日本では、米国隷属の売国奴政治家は、長期政権を果たしている。
その筆頭が吉田茂であり、中曽根康弘、池田勇人、小泉純一郎などだ。

さて、関心を惹かれるのは、引用した、戦争になったら日本の軍隊が米軍の指揮下に入って戦うという密約の大スクープが『朝日ジャーナル』に発表されたとき、大反響が起きたかというと、そうではなくて編集部には葉書が1枚舞い込んできたというだけだった。
このあたり、いかにも日本人らしい。

基本的に同胞愛の少ない、民族愛の少ない国民性なのである。

このとき結ばれた密約は、決定的に重要である。
戦争になれば自衛隊は米軍の指揮下に入って戦うことを、約束したのである。

しかも日本国民には内密に。
「この合意は日本国民に与える政治的衝撃を考えると、当分の間秘密にされるべきである」とまで述べている。
ここですぐにわかるのは、吉田茂には国益の観点が皆無であることだ。

もはや日本という国家や民衆よりも、クラーク大将やマーフィー駐日大使の方が親密で大切だったことがわかる。

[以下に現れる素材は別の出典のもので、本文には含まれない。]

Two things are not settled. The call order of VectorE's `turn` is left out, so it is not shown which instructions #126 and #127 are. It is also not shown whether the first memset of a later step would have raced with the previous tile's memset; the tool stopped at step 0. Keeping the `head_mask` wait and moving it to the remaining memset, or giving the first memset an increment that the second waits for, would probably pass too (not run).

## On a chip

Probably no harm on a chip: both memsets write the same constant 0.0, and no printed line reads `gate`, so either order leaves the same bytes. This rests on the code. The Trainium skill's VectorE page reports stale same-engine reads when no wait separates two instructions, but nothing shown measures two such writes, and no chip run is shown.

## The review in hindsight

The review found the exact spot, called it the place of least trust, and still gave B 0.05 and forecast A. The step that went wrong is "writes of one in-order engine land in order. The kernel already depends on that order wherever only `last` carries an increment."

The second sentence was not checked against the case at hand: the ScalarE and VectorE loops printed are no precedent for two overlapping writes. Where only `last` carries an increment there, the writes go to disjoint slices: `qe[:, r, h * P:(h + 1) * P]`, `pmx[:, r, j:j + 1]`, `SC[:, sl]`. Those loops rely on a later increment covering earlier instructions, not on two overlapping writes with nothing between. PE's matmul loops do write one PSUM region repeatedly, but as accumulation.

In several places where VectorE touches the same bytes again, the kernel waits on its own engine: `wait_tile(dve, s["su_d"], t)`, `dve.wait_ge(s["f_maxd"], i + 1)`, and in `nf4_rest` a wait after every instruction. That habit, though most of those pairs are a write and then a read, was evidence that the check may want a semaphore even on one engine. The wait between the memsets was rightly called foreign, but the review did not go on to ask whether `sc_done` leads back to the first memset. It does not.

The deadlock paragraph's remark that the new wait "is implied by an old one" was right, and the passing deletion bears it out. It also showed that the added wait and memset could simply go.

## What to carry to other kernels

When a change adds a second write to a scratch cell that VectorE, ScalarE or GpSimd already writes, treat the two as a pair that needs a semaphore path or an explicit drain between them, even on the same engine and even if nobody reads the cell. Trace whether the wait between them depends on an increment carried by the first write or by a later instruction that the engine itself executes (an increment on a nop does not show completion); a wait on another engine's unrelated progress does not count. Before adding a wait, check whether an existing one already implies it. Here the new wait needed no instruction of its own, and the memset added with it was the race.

国民より米国の方が大切といえば、1978年度以来、在日米軍のために自民党は、国民の税金、約20兆円を差し出してきた。
日本の駐留米軍に対する経費負担割合は、約75%にも達する。
これは外国と比べても、日本だけが突出して高い。

米軍を自民党と自衛隊が守っている。
しかし、それでも米国は、日本の1%、とりわけ自民党が、裏切らないように徹底した監視のもとにおいている。

「独立から3か月後の1952年7月23日、口頭での「指揮権密約」が成立」した。
現在、安倍が、しきりにトランプを煽っているように見えるのは、いざ米国が北朝鮮攻撃に踏み込んだときに、「自主的に」参戦する見かけ作りをやっているのかもしれない。

米国の戦争に反対できない、主権を未だに奪われた国、実質的な植民地である現実を、世界に晒すわけにもゆくまい。